江容接过打开,就在上头看到了他刚刚要求的内容。不得不说这书铺老板的想象力是真的不错,他才在皇宫多久,这人便已经写了这满满一本的内容。
盛焯没忍住,就也凑过来看了两眼。只扫了几行字便被上面的内容闹了个脸红,当下便道:“这...这...大逆不道!”
江容合上了书,不给盛焯抢过去的机会,只对那书铺老板道:“之后每月我都会让人过来取书,只要你还在写,我就保你性命无忧。”
那书铺老板立刻回礼:“那便多谢小公子了。”
盛焯在离开的时候脑子里都还有些浑浑噩噩的,他实在没想到,江容出来的目的竟然是为了这。
“你竟然....看自己和陛下的....”
“我只是好奇外头都是怎么说我和陛下的,我这个当事人都没什么,小盛将军的反应也太大了吧?”
江容这轻描淡写的态度让盛焯真的没法接话,这以至于他之后跟在江容的身后都有些生无可恋,大概是有些后悔陪江容出来了。
好在后续的流程就正常的多,几人来到闹市,先去了一家早已定好座位的酒楼的用午膳。一路上能看到不少巡逻的卫兵,紧张的氛围让整个街道看起来都十分的井然有序。
定下的酒楼有名,里面便十分的热闹。各种讨论声传入耳朵,有在说这次科考氛围好的,也有在猜测这次哪位才子能当上状元郎的。
这酒楼的对面便是茶楼,坐上二楼的雅座之后,就能看到对面高楼的亭子里,不少穿着文生的人正在那斗诗。偶尔发出几道“好!好!”的声音,可见氛围是真的不错。
雅间桌上坐的只有江容和盛焯,小南子在一旁帮江容布菜,盛焯也坐的端端正正,在江容动筷之后才抬了手。
时代的问题,江容没有勉强小南子和他一块用餐,但有另外点了一桌专门给小南子,马夫以及领路人吃。
他倒是不怕自己这桌吃不完,毕竟有盛焯在。
吃饱后就是逛街,小南子带的银两够多,想要买什么都不必考虑贵的问题,江容不喜欢去那些大的店铺,就喜欢往路边的小摊子上看。
最后又来到那湖边,看到了飘在上头的船只。
这个时代的船可比后来的船只有趣多了,船只摇晃的韵味是有了,但也相对会更加危险一些。
船只前行的方式也只有人工划桨,湖面宽阔,像是能去到任何的地方。
江容特地选了一只较大的船,突发奇想想在上头小憩一番。盛焯和小南子几人就在外候着,都不敢大声的说话。

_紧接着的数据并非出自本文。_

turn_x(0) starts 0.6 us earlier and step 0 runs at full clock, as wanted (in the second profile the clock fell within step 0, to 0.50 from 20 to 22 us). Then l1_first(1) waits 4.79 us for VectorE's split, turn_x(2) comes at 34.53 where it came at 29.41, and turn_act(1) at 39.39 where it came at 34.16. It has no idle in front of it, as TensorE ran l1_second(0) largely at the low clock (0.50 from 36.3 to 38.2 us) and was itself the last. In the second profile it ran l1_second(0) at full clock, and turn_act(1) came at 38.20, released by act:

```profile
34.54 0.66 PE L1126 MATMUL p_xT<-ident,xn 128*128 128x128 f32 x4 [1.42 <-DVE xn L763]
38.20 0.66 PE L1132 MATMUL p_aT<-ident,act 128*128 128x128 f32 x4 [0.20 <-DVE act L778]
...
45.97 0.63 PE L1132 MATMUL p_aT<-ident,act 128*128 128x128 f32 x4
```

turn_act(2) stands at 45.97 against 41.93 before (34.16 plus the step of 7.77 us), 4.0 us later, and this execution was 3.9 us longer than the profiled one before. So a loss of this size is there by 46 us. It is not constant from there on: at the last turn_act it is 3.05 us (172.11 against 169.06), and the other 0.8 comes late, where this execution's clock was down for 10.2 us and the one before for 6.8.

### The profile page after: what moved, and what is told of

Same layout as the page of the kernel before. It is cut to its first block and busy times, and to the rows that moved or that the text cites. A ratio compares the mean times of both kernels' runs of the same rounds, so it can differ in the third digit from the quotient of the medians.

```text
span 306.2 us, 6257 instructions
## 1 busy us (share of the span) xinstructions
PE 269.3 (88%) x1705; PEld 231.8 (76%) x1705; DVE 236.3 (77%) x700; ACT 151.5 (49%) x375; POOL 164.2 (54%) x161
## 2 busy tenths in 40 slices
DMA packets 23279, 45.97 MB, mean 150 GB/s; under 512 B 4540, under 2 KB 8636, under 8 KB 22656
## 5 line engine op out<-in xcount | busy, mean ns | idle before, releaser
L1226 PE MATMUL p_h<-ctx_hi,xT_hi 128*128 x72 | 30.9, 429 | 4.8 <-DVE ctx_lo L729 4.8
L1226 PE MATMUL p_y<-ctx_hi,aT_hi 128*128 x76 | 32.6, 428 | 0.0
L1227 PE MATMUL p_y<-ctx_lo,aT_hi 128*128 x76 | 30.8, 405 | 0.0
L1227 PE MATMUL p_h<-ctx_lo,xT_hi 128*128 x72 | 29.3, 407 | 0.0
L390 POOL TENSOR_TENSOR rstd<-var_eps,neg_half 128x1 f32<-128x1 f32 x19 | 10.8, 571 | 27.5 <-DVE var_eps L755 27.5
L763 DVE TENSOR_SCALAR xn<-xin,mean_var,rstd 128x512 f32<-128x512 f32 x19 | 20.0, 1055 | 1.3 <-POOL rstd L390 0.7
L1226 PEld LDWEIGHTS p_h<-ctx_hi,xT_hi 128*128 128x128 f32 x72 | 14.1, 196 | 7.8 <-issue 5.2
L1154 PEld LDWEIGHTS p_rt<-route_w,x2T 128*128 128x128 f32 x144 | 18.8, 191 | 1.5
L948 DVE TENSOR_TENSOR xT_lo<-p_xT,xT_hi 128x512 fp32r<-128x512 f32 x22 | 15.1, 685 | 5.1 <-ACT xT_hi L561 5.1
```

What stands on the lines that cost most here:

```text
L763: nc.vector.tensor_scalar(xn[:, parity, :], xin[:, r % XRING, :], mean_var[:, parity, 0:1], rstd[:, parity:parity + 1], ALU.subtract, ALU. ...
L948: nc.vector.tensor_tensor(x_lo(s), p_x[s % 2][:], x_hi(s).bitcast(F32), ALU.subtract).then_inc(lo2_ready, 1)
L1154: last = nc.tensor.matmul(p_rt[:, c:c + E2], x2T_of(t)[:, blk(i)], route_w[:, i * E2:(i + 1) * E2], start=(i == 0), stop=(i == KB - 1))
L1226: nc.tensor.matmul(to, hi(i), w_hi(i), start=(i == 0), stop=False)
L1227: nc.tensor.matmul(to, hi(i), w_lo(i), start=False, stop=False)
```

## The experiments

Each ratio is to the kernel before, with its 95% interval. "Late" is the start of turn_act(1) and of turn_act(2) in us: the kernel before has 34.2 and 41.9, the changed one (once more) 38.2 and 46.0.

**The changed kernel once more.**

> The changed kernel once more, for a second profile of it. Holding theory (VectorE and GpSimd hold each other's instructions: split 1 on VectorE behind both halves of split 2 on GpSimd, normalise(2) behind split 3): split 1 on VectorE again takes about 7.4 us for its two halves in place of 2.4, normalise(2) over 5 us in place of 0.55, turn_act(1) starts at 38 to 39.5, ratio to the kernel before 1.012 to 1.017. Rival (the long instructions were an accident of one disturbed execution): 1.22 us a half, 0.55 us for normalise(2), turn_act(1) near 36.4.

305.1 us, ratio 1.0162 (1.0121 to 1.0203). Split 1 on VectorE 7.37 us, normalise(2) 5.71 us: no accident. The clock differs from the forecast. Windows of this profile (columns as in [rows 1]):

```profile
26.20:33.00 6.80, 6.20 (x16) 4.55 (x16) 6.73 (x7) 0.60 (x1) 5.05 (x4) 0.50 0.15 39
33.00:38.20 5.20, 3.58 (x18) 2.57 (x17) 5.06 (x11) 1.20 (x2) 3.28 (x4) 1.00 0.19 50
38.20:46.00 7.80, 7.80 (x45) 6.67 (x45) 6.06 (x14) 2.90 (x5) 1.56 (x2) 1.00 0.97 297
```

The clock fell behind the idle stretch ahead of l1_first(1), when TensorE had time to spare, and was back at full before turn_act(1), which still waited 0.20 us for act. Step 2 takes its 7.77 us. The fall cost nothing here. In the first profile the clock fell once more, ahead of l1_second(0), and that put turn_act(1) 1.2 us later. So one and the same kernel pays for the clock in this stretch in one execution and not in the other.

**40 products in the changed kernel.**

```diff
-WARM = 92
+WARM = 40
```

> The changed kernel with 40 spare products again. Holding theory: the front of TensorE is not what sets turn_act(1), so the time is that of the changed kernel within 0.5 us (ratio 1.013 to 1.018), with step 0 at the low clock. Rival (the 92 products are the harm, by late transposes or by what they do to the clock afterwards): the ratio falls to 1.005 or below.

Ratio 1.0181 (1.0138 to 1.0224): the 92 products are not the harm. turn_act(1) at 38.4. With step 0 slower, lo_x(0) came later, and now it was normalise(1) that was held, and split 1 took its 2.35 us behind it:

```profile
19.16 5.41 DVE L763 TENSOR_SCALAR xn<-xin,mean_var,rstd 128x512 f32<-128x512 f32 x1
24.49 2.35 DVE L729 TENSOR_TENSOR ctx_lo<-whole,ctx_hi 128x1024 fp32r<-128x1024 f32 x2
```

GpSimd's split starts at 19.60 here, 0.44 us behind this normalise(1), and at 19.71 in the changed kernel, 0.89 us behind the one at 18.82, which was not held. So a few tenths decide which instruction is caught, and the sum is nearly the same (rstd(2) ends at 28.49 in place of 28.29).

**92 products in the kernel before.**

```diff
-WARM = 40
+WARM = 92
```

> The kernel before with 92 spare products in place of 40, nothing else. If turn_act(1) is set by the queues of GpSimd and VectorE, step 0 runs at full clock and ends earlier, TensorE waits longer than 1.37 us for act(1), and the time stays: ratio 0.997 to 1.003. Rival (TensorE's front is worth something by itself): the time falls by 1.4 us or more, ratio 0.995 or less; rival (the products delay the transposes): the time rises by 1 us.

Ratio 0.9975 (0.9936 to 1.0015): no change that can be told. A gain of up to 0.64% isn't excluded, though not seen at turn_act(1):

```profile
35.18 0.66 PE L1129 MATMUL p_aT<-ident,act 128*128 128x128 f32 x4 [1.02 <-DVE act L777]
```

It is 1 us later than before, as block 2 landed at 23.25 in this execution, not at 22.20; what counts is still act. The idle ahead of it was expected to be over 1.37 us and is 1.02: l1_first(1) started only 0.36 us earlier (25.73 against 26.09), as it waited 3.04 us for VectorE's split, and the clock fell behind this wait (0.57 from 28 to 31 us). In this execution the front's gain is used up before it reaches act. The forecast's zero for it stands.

江容闭着眼睛感受船身的摇晃,不一会便就睡了过去。似乎只过了一会,船身猛的倾斜了一些,伴随着沉重的脚步声。
不像是船磕到了什么,倒像是有人跳了上来。
江容半睁开眼,就看到眼前的帘子被掀开,带着寒气的身影从外头走了进来,那目光是漆黑一片,正居高临下的望着他。
对方比他想的要来的快,两人就这么对望着,谁也没有开口说话。等江容的瞌睡劲过去了,船似乎也到岸了。
他被秦烛厌拉着走出了船舱,紧接着便是被抱上了马。
回皇宫的速度比出来时要快多了,江容就没再从对方的身上下来过,直直被带进了寝宫。
“别罚人。”
在对方俯下身来时,江容对着眼前的人低声道。秦烛厌的动作只停顿了一瞬,便封住了江容的嘴。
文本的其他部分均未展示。